In complete silence he carries me and sits me upright on the bed, walking out. I can feel myself getting dizzy, the feeling of relief comes to me, that this is it, that I will see Prim again. Peeta returns with hurt in eyes, peering at the physical state I am in.
We stay like this for a while before Peeta finally releases his tight grip around me. Taking the bandage off. "This will hurt Katniss." He whispers still avoiding my eyes. He pours an oily liquid over it, it immediately burns so much it is all I can focus on. I pull my arm back out of reflex but Peeta holds it still.
"I'm sorry" he repeats. "I have to do this so it doesn't get infected." He works silently, pushing a needle into my arm. "This will numb it so I can stitch this, okay Katniss?"
I nod as he injects the strange medicine into my arm. I can't help but wonder how he learnt how to take care of someone like this.
"How do you know how to heal people Peeta?" I say softly.
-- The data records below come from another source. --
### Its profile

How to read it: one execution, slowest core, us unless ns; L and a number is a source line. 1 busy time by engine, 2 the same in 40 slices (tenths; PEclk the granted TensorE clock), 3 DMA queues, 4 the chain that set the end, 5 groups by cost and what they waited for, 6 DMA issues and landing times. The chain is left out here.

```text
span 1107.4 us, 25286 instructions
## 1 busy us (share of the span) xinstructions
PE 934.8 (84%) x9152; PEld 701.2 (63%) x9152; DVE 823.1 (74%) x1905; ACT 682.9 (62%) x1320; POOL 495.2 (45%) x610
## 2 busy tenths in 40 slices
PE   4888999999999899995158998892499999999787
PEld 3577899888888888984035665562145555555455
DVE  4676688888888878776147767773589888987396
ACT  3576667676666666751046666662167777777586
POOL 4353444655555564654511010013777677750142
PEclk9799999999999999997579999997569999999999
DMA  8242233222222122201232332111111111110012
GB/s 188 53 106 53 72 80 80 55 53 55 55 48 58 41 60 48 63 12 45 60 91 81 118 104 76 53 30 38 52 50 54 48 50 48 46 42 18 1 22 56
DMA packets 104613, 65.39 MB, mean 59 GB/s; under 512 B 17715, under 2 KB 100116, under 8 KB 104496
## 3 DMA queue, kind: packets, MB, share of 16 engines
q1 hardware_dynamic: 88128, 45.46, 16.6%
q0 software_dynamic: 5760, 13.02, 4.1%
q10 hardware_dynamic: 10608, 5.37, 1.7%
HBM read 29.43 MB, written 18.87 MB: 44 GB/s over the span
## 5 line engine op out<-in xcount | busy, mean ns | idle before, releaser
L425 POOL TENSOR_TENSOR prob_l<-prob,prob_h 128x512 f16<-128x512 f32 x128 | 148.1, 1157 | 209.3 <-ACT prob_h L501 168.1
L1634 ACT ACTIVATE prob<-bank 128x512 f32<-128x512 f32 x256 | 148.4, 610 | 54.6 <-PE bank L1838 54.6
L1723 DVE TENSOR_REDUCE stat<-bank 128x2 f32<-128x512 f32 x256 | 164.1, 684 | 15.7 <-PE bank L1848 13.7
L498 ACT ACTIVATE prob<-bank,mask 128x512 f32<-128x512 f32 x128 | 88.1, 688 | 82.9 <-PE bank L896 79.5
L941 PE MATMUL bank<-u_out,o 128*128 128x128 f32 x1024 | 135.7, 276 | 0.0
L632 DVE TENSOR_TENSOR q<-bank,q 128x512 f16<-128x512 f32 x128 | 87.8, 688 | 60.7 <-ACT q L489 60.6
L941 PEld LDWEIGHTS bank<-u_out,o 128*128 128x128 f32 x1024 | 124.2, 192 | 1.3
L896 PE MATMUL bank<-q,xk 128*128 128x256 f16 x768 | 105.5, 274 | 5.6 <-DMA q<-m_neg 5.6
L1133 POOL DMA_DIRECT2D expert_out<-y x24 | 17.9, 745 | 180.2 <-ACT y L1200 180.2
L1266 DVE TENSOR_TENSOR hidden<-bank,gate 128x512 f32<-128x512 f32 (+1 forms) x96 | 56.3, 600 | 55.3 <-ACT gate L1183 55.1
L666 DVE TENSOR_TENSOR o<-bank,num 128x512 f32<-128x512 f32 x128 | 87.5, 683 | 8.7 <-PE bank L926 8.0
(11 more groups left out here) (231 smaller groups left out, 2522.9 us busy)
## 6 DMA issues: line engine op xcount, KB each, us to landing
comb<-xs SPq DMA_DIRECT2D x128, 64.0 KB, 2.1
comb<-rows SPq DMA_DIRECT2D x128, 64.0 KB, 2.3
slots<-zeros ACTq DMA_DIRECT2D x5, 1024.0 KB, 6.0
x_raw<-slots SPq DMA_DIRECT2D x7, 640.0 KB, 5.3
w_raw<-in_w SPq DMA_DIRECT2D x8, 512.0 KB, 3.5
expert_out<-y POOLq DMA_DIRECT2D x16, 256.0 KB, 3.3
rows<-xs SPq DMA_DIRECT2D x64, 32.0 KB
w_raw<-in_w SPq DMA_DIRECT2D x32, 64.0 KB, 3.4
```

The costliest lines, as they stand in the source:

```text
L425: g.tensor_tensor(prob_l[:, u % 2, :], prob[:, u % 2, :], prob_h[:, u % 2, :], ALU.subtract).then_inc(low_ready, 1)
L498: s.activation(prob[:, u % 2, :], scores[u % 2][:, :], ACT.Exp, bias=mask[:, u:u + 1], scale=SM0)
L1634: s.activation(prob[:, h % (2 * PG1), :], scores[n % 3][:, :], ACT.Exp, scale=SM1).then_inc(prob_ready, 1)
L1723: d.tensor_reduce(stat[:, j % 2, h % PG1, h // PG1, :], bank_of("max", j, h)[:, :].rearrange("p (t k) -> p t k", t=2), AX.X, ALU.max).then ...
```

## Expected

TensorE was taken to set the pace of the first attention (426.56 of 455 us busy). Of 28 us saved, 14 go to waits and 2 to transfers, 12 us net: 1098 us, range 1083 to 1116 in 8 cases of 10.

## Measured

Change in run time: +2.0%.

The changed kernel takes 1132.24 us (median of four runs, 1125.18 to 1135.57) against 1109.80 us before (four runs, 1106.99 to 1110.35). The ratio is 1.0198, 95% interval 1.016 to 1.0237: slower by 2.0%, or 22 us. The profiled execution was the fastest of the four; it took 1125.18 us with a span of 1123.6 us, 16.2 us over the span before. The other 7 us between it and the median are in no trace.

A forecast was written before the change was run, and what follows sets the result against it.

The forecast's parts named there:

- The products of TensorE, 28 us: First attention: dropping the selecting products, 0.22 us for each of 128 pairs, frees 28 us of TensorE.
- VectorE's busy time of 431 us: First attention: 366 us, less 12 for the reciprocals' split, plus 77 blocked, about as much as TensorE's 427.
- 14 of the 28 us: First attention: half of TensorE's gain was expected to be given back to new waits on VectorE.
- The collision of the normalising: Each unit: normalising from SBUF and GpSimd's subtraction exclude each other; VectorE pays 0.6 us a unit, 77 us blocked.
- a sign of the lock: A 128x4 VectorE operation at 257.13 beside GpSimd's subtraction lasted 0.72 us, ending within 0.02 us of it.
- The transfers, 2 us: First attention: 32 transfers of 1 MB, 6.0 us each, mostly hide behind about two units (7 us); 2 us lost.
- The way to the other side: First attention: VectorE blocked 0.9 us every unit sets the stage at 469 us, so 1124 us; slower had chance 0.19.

"Part of recovery before I could come back home was to learn how to look after myself. Properly, I had to be taught first aid. I was taught by your Mother actually." He says as he works away with thread and needles. All I do is nod in reply.
After he finishes stitching and bandaging my arm he helps me into a loose top and some pajama pants and tucks me into bed. He doesn't say anything and neither do I, I just allow him to dress me and put me into bed. He sits on top of the covers beside me and pushes a few strands of hair behind my head. I can't help but feel guilty for what I have put him through.
"Why did you do this to yourself Katniss?" He whispers, breaking the gentle silence between us. I look up and meet his gaze, this is the first time he has properly looked at me since he found me in the bathtub.
I don't want to talk because I know I will begin looking weak, and start crying all over again. So I just shake my head.
"Katniss" he sighs sadly.
"I can't hurt like this anymore." I manage to croak out before my eyes begin watering.
"Katniss.." he says soft and slowly. "You can't leave. There is people who need you."
"Who?" I snap. "Prim? Gale? Boggs? Cinna? Finnick? You!?" I ramble, just realizing I'm yelling. I lower my voice. "I'm sorry Peeta." I add in a whisper He doesn't deserve to be shouted at, after everything he has done.
Peeta leans in, and I notice his stubble has began to grow. He gently kisses my cheek. "I need you. I need you Katniss."
Something I never expected to hear from Peeta after the war, after the hijacking. I saw the pain rip through him. The capitol stripping Peeta from every feeling he ever had for me, leaving nothing to rebuild from. I've become reminded of how much I missed Peeta, how starved I've been for human closeness. For the feel of him beside me.
He gets up to leave me alone for the day, but I find myself saying something familiar. "Peeta?" I ask.
He turns around from the door frame to look at my frail face. "Yeah?"
"Will you stay with me?"
He climbs into bed under the covers and I cuddle into him, like I use too. His scent is well known to me, it gives me comfort.
"Always" he whispers.
Not that romance could ever hear the emotion scars that coat my brain, but Peeta gives me hope. That's what I need to keep surviving. What I need is the dandelion in the spring. The bright yellow that means rebirth instead of destruction. The promise that life will go on, no matter how bad our loses. That it will be good again. And only Peeta can give me that.